__ACTIVITY__.
One figure is wanted here: how many lines in the entries hold the word "asarray".
[RECORD EXCERPTS — start]
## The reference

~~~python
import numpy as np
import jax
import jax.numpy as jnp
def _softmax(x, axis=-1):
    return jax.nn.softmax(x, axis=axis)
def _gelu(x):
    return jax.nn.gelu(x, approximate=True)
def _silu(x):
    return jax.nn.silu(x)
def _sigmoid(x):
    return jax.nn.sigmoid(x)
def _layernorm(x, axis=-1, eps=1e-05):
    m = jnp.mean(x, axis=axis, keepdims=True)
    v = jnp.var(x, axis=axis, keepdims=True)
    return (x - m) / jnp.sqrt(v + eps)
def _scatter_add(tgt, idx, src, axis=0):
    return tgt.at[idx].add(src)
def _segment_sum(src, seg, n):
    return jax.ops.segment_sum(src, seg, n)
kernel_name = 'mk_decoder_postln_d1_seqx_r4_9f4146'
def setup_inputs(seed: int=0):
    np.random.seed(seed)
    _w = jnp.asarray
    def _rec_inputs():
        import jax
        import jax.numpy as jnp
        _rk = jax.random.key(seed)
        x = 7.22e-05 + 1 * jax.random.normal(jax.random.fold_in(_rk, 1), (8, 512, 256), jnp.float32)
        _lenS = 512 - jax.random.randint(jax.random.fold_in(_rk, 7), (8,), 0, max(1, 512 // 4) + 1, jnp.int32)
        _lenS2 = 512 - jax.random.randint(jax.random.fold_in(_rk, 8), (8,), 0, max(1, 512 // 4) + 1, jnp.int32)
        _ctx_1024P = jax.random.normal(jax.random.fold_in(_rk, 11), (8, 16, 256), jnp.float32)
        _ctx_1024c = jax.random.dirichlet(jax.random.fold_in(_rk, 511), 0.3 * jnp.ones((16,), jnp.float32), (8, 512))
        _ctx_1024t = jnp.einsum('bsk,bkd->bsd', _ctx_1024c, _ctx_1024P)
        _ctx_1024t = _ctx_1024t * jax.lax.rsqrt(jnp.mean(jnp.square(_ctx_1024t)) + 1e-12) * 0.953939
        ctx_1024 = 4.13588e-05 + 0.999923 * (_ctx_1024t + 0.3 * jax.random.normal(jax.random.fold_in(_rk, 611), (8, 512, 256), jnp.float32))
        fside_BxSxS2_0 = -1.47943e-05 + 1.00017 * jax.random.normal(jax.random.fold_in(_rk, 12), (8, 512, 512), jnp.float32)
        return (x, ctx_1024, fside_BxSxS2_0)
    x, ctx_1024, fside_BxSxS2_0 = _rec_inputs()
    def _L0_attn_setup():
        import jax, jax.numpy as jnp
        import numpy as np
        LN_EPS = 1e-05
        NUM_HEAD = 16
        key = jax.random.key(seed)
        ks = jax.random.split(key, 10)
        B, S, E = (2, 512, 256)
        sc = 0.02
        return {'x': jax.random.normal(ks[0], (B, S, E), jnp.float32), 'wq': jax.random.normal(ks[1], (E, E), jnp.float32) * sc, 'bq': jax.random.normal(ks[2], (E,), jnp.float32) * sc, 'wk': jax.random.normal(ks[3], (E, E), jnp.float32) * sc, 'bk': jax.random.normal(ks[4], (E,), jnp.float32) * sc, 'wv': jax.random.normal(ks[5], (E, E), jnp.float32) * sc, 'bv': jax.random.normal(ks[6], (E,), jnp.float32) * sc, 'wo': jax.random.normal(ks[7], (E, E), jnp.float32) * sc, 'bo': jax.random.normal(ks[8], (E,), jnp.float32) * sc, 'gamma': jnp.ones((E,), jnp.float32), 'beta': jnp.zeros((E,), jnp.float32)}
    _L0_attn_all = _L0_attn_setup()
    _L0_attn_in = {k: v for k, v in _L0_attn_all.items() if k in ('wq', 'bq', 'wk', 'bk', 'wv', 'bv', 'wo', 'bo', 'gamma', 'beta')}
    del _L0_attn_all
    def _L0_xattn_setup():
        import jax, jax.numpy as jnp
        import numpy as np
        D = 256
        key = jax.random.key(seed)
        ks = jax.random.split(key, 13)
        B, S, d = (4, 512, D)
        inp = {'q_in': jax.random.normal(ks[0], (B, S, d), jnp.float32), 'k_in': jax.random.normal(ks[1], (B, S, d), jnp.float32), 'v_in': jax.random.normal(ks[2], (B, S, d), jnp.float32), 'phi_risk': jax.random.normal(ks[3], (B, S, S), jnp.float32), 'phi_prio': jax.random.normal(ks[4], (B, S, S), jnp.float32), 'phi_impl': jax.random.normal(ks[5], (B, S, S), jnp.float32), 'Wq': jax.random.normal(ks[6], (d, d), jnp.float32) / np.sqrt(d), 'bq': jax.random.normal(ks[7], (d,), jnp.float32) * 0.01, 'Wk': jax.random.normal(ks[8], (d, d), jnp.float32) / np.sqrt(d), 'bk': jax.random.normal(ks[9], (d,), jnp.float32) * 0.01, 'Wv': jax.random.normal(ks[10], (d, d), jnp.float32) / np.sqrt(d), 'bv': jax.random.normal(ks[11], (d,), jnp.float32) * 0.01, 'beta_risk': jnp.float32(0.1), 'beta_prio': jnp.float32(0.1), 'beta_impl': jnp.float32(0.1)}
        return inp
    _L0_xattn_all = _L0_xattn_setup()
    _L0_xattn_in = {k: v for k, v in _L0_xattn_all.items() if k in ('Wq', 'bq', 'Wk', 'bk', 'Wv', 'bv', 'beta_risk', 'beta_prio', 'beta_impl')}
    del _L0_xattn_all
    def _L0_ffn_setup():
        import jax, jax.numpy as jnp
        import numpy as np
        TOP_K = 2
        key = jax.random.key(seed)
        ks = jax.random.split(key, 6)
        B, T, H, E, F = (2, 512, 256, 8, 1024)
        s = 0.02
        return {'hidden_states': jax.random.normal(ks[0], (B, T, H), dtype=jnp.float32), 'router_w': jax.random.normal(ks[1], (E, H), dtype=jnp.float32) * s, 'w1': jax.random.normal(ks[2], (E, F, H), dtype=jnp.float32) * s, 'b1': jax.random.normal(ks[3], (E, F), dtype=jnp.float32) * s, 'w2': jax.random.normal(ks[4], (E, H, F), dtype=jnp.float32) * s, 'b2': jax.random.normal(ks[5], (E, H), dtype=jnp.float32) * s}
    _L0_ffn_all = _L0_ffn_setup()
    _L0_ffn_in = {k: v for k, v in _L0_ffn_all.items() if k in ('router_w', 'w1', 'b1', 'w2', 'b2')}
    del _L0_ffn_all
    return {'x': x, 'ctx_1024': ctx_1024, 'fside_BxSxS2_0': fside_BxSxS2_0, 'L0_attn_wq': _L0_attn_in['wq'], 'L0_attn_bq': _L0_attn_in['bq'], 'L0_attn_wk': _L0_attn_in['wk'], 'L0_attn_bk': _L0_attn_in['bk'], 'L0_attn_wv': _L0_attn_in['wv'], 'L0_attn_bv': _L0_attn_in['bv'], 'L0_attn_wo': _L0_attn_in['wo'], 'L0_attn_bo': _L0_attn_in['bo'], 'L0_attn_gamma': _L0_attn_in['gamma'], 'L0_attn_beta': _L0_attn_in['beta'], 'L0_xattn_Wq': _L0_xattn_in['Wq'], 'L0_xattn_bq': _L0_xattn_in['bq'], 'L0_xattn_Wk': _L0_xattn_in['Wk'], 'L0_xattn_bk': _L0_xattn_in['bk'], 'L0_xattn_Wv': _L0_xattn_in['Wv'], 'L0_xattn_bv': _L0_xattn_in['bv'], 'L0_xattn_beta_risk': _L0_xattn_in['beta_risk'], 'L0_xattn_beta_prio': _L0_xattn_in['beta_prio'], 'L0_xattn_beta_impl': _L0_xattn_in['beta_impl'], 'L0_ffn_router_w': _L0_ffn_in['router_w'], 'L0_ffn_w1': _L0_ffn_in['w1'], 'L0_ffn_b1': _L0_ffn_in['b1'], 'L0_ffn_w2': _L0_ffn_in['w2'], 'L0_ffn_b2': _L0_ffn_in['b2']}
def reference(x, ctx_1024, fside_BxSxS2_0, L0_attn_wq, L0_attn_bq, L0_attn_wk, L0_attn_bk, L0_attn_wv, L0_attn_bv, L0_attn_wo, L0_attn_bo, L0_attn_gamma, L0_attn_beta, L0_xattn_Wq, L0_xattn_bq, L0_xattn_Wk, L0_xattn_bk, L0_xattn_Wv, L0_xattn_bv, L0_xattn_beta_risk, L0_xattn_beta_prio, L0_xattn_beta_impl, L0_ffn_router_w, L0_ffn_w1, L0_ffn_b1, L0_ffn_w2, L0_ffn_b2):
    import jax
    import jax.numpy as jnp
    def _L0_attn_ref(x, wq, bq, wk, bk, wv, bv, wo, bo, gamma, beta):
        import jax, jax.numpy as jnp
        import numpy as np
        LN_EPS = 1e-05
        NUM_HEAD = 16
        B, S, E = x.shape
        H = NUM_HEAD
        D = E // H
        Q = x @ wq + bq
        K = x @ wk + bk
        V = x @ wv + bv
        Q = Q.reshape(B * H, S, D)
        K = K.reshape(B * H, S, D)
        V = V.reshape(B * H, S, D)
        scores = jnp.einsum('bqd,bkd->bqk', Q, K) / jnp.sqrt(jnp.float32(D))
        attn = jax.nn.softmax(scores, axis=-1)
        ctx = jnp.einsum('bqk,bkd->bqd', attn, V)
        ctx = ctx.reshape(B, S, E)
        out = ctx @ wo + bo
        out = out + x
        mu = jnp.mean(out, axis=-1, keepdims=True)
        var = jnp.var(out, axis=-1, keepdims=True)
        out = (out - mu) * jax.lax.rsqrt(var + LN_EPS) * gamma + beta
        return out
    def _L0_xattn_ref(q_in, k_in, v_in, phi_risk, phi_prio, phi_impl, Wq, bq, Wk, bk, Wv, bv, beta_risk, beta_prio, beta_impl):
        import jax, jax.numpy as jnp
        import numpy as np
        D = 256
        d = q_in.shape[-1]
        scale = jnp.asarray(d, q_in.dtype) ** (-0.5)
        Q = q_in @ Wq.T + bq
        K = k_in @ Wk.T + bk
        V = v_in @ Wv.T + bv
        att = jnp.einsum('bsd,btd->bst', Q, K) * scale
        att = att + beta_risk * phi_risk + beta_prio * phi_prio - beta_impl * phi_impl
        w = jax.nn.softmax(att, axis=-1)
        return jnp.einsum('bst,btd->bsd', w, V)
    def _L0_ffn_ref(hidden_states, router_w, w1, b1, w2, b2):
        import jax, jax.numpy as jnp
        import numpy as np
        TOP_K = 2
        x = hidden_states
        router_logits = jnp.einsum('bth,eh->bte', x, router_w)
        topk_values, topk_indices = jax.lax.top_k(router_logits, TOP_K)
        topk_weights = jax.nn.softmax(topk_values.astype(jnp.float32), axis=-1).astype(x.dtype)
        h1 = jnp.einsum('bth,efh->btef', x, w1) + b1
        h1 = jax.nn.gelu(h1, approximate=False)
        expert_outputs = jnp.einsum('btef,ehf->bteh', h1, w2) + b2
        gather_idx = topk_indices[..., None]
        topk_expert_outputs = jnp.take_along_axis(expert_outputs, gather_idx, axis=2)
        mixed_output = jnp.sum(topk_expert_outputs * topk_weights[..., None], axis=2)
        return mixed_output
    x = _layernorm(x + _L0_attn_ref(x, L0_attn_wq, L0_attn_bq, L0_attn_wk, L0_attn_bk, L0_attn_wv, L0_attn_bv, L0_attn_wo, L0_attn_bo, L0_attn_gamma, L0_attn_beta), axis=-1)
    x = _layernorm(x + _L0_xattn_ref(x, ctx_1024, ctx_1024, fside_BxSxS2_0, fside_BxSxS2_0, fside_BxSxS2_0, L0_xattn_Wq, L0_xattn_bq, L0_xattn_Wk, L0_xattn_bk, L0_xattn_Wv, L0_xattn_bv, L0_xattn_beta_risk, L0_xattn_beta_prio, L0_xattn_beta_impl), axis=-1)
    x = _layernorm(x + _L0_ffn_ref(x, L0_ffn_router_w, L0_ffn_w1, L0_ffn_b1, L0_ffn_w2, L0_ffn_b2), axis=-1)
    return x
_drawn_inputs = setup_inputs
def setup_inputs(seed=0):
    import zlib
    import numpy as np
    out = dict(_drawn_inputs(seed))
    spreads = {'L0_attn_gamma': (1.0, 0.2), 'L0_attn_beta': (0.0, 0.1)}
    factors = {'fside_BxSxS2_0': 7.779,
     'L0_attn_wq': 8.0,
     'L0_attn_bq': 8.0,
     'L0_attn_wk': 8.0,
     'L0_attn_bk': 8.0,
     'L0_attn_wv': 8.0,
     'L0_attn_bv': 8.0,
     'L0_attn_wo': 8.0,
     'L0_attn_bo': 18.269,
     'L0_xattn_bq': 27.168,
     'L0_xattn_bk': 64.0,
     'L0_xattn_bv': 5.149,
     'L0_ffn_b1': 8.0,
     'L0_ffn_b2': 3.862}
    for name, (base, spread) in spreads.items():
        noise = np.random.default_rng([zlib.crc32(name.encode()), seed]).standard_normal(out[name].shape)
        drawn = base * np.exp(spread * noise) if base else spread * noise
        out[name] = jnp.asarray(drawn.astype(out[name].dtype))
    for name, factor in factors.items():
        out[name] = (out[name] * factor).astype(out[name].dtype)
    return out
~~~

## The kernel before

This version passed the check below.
[RECORD EXCERPTS — finish]
__EXERCISE ANSWER__.
3